Written by: TrainSim-James
Joshuaharkness’ Workshop scenarios have been downloaded more than 20,000 times since April 2015, Joshua Harkness of Joshuaharkness’ Workshop begins a new guide about creating a realistic scenario for TS2016.
Hi, I’m Joshua Harkness of joshuaharkness’ Workshop. I will walk you through a step by step guide on scenario creation. I intend on enhancing some items in Gary Dolzall’s guide as well as creating a new guide for TS2016. I have chosen The Racetrack: Aurora-Chicago route for this scenario as it is a busy route and does not require a multi-part scenario to run the entire length.
Once TS2016 is running and you are on the menu screen, you will need to click the Build button.
The build menu will pull up defaulting to the route editing section. We don’t want that, we want the scenario section. You will need to click the scenario button to bring up the scenario section.
This will default to a list of scenarios for the TS Academy. You just need to scroll down the list and find the route you want to create a scenario for… in this case The Racetrack: Aurora-Chicago. Once you’ve clicked on the route and it is highlighted in blue, you’ll then need to click the New Scenario button.
Once you’ve clicked the New Scenario button, you will get a box in the center of the screen with basic information for the scenario.
The information you will need to enter is:
- The start location of the scenario (in this case Union Station),
- The scenario type (in this case Standard), and
- The title of the scenario.
I like to name some of my scenarios after a real train that is featured in them. For this scenario, I went to the Metra website and got the train name (Metra 1235, which I will use as the scenario title) and the schedule, which I have written down on a notepad so I can use it later when I need to. I will assign a number code to the scenario title consising of my initials and then a scenario number to designate which scenario it is. Once you’ve filled in the information, click Create.

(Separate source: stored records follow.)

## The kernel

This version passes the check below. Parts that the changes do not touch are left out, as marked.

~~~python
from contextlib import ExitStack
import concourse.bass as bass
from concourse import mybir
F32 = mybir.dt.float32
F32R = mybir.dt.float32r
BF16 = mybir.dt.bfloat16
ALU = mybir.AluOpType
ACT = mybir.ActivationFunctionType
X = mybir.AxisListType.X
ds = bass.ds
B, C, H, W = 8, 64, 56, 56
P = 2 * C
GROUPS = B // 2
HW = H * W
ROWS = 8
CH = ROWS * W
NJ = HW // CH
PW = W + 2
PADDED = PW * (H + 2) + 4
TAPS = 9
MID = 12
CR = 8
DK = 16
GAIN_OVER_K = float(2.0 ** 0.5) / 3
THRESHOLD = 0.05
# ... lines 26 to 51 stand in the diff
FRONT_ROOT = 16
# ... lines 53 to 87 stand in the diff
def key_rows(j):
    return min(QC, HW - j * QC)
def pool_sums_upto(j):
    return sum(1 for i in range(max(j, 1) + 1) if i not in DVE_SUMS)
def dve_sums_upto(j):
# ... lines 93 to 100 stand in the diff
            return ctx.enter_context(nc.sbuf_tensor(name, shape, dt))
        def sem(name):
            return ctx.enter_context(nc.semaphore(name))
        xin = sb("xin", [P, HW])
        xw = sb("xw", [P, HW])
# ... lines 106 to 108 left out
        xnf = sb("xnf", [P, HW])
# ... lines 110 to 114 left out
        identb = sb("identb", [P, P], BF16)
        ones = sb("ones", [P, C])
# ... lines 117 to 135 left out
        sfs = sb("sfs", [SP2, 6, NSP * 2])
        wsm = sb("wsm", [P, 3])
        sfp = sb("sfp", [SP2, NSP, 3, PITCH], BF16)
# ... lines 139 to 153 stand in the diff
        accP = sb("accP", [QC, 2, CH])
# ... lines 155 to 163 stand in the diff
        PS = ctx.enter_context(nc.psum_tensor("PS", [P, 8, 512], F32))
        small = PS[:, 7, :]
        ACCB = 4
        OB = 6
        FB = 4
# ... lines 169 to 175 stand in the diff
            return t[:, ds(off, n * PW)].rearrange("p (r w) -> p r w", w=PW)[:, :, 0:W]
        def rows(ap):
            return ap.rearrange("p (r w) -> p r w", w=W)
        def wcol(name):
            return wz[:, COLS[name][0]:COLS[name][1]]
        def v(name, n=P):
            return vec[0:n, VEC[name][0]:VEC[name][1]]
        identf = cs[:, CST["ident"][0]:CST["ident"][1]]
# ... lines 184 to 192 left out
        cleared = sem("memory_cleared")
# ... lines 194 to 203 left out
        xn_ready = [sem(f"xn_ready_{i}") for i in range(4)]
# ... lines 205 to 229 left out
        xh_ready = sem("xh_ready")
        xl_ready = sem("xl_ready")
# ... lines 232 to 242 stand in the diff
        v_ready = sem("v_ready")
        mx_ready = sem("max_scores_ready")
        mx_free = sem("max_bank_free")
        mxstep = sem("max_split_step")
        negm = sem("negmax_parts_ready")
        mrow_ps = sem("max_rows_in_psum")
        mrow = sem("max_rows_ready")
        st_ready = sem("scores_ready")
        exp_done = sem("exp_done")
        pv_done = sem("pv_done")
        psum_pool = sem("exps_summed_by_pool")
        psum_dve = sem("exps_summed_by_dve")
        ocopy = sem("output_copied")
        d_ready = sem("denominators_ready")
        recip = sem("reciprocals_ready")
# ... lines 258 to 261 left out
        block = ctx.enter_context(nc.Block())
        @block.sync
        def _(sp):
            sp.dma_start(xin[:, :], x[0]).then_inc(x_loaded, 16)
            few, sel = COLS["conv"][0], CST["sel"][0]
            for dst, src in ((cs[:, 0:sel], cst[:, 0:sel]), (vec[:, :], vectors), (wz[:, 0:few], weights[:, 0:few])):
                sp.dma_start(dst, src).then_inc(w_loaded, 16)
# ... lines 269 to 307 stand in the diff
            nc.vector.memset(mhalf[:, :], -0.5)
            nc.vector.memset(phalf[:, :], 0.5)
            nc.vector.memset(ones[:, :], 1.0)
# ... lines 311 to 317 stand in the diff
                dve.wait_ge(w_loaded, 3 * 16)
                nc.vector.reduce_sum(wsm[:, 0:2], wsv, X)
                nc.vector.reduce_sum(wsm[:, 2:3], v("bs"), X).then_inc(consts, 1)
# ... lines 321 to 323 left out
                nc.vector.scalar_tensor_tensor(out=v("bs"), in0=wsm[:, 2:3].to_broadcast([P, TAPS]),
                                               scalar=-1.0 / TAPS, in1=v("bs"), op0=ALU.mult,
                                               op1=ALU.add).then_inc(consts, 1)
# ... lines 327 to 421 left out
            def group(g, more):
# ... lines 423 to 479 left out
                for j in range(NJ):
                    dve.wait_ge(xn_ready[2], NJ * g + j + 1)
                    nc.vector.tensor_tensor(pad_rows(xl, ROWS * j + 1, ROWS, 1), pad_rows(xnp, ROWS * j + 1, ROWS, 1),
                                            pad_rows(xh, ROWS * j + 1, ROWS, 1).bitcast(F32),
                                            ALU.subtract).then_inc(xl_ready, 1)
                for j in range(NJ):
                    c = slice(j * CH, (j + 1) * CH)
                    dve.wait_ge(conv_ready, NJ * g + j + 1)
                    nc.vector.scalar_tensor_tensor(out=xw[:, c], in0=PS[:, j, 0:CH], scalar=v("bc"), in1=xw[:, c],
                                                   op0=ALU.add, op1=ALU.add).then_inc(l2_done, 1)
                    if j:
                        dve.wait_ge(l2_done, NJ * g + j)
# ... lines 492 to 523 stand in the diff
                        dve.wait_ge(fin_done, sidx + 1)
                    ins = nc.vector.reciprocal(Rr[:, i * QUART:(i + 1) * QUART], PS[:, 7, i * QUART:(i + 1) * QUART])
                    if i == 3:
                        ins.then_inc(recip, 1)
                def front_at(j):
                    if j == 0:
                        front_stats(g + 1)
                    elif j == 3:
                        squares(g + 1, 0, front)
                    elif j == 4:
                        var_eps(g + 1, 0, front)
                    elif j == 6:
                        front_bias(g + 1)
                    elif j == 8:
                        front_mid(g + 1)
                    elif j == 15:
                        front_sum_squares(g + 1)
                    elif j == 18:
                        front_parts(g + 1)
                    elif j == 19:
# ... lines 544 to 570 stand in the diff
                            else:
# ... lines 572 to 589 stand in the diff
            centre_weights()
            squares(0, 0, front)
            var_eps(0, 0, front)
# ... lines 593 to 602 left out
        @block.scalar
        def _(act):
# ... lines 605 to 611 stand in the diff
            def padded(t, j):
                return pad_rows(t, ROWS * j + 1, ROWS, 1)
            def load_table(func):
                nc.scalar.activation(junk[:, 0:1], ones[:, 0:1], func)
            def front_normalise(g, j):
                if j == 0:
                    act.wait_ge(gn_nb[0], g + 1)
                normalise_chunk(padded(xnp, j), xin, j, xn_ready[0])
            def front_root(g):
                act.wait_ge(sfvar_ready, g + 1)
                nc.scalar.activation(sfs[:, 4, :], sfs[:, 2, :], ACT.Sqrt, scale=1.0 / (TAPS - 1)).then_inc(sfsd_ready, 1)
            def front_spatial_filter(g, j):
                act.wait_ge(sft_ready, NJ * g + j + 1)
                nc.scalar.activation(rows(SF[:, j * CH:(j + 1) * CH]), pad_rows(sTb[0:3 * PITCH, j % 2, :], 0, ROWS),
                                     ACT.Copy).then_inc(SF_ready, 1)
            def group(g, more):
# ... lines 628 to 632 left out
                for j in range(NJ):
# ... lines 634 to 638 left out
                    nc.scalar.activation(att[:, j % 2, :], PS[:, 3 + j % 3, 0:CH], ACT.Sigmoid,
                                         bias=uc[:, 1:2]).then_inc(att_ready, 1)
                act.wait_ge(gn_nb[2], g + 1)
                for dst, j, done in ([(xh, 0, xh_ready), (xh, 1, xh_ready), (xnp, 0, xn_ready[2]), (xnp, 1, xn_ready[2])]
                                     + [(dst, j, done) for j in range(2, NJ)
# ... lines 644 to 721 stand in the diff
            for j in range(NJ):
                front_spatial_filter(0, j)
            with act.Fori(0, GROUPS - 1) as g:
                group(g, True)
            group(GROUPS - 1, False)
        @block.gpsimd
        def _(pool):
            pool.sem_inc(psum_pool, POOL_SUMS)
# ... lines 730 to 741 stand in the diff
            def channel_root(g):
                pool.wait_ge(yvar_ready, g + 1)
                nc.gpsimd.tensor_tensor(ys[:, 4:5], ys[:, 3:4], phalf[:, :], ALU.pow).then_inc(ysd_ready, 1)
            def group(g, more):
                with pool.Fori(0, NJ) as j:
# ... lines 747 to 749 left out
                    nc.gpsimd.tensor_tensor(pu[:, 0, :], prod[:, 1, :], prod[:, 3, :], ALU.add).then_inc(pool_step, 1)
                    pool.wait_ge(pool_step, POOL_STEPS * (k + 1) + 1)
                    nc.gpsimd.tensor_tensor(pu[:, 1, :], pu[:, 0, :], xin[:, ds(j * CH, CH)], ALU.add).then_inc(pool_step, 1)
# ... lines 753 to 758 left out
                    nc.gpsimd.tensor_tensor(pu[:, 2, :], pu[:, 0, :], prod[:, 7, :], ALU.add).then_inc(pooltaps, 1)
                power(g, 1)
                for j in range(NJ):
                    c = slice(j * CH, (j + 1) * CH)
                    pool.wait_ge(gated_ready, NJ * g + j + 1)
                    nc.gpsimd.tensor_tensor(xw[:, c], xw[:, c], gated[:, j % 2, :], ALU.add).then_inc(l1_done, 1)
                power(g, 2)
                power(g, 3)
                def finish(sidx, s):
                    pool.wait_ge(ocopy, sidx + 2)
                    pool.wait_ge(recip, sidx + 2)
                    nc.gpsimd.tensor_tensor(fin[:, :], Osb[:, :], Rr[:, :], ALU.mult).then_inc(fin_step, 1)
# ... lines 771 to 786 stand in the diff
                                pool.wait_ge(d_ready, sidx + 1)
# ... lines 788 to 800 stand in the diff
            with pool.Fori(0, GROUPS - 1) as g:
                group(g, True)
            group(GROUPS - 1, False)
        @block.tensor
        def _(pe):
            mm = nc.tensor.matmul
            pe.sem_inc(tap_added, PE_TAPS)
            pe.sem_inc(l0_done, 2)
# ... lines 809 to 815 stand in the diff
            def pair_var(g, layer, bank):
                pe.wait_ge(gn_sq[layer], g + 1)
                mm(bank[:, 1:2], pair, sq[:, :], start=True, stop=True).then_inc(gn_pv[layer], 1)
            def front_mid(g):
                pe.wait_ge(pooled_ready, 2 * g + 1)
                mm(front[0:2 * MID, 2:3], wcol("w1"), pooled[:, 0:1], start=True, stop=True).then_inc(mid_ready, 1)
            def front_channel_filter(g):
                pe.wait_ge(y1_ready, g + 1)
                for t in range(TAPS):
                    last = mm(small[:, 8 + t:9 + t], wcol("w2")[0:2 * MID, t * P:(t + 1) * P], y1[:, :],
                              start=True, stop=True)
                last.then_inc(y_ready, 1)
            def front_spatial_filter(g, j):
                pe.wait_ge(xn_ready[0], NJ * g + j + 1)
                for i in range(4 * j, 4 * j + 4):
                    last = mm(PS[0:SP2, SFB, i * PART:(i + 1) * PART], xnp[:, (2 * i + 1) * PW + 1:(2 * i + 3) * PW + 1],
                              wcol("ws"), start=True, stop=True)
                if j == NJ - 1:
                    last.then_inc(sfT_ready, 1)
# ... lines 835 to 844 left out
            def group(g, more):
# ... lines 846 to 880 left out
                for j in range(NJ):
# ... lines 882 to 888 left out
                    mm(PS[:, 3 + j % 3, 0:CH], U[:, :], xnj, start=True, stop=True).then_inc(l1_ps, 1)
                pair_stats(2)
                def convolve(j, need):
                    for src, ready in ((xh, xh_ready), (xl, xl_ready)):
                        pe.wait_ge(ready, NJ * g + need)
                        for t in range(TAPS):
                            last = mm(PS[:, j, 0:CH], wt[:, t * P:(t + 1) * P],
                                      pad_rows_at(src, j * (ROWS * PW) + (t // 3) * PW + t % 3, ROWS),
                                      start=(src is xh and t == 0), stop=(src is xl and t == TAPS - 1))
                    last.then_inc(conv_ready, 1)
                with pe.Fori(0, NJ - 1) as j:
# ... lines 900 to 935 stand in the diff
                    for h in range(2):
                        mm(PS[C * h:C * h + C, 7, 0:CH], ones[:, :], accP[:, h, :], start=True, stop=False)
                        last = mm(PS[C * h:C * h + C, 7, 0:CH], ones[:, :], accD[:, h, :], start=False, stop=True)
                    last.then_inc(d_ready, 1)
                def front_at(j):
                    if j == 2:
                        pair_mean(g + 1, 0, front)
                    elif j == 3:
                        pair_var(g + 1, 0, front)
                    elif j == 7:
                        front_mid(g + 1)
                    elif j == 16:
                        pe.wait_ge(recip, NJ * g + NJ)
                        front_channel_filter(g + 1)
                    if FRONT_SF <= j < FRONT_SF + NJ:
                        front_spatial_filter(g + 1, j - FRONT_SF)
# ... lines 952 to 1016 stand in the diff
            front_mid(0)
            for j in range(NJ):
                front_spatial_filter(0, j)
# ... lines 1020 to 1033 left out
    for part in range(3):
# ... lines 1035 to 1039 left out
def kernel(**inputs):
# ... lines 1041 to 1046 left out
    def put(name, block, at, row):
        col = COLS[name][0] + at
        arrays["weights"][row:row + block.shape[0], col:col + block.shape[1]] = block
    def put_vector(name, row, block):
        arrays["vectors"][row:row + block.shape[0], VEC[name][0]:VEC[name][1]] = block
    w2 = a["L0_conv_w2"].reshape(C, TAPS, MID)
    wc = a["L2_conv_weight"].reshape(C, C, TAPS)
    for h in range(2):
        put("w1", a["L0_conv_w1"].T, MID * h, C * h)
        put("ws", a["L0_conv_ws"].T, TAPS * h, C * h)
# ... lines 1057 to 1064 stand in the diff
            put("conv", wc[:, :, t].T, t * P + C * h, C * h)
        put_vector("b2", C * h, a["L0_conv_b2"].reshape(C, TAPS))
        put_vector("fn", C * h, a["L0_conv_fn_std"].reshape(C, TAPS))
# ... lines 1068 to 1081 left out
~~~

Once you’ve waited for the editor to load, you will be left looking at an orange and white marker with what looks like a train in it. (Note: color will change with the scenario type).

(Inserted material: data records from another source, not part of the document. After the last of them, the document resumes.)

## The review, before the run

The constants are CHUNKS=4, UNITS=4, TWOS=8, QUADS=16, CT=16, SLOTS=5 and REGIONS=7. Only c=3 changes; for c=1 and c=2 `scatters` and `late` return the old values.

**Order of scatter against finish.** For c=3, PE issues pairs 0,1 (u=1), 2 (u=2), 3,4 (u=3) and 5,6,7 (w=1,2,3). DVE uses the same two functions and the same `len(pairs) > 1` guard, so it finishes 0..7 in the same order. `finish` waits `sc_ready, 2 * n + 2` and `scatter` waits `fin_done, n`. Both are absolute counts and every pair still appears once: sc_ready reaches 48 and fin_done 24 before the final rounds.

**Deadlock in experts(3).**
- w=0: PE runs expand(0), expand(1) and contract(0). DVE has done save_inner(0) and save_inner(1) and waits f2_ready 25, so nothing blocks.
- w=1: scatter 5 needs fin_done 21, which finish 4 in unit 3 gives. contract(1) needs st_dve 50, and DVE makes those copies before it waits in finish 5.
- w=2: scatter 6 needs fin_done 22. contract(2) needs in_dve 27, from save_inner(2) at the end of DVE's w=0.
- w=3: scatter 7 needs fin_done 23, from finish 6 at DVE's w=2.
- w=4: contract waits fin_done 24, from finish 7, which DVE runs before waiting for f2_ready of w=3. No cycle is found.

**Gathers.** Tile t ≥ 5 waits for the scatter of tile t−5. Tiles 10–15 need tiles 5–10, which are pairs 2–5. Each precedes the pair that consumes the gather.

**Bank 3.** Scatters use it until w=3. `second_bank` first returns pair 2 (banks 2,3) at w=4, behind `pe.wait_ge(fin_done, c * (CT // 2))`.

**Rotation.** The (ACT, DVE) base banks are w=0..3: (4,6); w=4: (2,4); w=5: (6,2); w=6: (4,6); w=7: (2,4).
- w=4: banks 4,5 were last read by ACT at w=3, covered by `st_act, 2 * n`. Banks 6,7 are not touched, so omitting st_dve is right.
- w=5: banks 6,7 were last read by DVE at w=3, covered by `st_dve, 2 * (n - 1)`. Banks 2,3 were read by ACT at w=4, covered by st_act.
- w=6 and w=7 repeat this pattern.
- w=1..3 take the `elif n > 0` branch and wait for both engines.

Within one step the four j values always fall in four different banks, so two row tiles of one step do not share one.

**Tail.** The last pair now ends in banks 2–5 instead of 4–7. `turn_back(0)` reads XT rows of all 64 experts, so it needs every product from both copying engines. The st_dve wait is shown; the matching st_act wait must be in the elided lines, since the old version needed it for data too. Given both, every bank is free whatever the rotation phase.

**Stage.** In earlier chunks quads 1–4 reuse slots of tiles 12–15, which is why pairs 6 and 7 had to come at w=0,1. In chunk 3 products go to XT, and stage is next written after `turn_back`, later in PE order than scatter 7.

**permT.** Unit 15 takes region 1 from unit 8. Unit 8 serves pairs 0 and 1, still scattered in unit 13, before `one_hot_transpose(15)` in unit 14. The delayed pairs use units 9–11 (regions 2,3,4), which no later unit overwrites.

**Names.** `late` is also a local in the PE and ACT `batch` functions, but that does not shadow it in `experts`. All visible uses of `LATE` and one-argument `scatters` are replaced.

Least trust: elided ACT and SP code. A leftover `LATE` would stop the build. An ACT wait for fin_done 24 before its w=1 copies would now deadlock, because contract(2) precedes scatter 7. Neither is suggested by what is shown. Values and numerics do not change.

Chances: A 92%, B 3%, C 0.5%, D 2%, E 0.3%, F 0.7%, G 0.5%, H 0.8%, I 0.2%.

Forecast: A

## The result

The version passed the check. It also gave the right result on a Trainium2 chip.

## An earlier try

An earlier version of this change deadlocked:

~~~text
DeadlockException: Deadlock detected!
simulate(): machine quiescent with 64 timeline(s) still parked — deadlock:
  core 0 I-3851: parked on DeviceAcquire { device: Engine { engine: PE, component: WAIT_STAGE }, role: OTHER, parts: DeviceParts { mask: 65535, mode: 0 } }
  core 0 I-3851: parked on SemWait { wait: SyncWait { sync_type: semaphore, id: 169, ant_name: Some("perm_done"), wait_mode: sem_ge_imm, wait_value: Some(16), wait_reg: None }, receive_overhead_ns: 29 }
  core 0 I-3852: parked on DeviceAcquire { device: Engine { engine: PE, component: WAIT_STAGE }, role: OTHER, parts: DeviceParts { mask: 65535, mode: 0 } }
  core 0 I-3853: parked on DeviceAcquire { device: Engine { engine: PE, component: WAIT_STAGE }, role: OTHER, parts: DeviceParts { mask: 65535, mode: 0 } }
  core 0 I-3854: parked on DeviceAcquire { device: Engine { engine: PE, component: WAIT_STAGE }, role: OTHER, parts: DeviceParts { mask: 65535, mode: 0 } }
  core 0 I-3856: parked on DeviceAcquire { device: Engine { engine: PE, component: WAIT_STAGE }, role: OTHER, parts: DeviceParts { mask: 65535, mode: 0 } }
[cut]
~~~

To start, move the marker to the approximate location of where you desire to have the player train. Once you’ve moved the marker, double click the marker and you’ll get an information box. You will need to provide some information, such as a description, briefing, the scenario’s author, the start location of the scenario, the date, duration of the scenario, difficulty of the scenario, weather and the power type of the player train. I like to write my descriptions outside of TS2016 in a word editor to prevent typos.
As the Racetrack comes with only one freight locomotive, the BNSF GP38-2 road switcher, we will need to add additional DLC into the scenario. You will need to click the small blue box with an arrow on it, which is located on the center panel on the left side. Clicking that button will bring up a box on the right side. Select RSC and scroll through the list until you see Marias Pass, and then select Marias Pass. (If you don’t own Marias Pass you can still create a scenario with just the included equipment in the Racetrack route, but the Marias Pass equipment adds extra realism into the scenario).
Now we can place our player train. Select CD F40PH Chicago from locmotive list, which is located on the center panel on the left side. Place your mouse over the track. You will see a locomotive apear that is highlighted in red. Left click your mouse to place the locomotive onto the track. The button next to the locomotive list button is for rolling stock. Select CD Bi-Level coach from that list and place six of them behind the locomotive. Then go back to the locomotive list and select CD Bi-Level Cab Coach (no driver) and place one on the rear of the train.
Ensure the control cab is facing away from the rest of the train. If it is facing the wrong direction, click the cab car. An arrow will appear above the cab car. Click the arrow to reverse direction.
Now that our train has been placed, we need to make it operable. Go to the top panel on the left side and select the Engineer (head icon). Then Click on the leading locomotive. You’ll see the icon apear above the locomotive. Double click the icon, you’ll get an information box. You’ll need to check the box next to the Engineer icon telling the game that this is the player train. Check the box next to the passengers if you want the train to be empty at the start of the scenario. Then you’ll need to select the departure time (should be start time of the scenario if it’s the player train) and the priority of the train (we’ll go for Express Passenger for this scenario).
You’ll then need to click the map icon on the top center panel and then click the blue box with the orange arrow. Move the map to where you want the scenario to end and click a marker at or near that point. We’ll use Aurora Platform 1 for this scenario.
We’re almost done with the first part of this guide series. There’s just one last feature I wanted to mention:
If you double click the locomotive, you’ll get an information box, in which you can change:
- The quantity of fuel in the locomotive,
- Tell the game if this locomotive is broken down and can’t complete any instructions (only functions with AI controlled trains), and
- Assign a road number.
I’ve decided to change the road number on our locomotive from 104 to 117.
That’s all for now. Keep an eye out for the rest of the guide series and this scenario on the Steam Workshop. I hope you’ve all enjoyed part one of my guide series and I hope you all learned something too.
Note: The Metra logos are not included with the route nor are they required in the scenario due to licensing issues. They are a freeware pack from railworksamerica.com.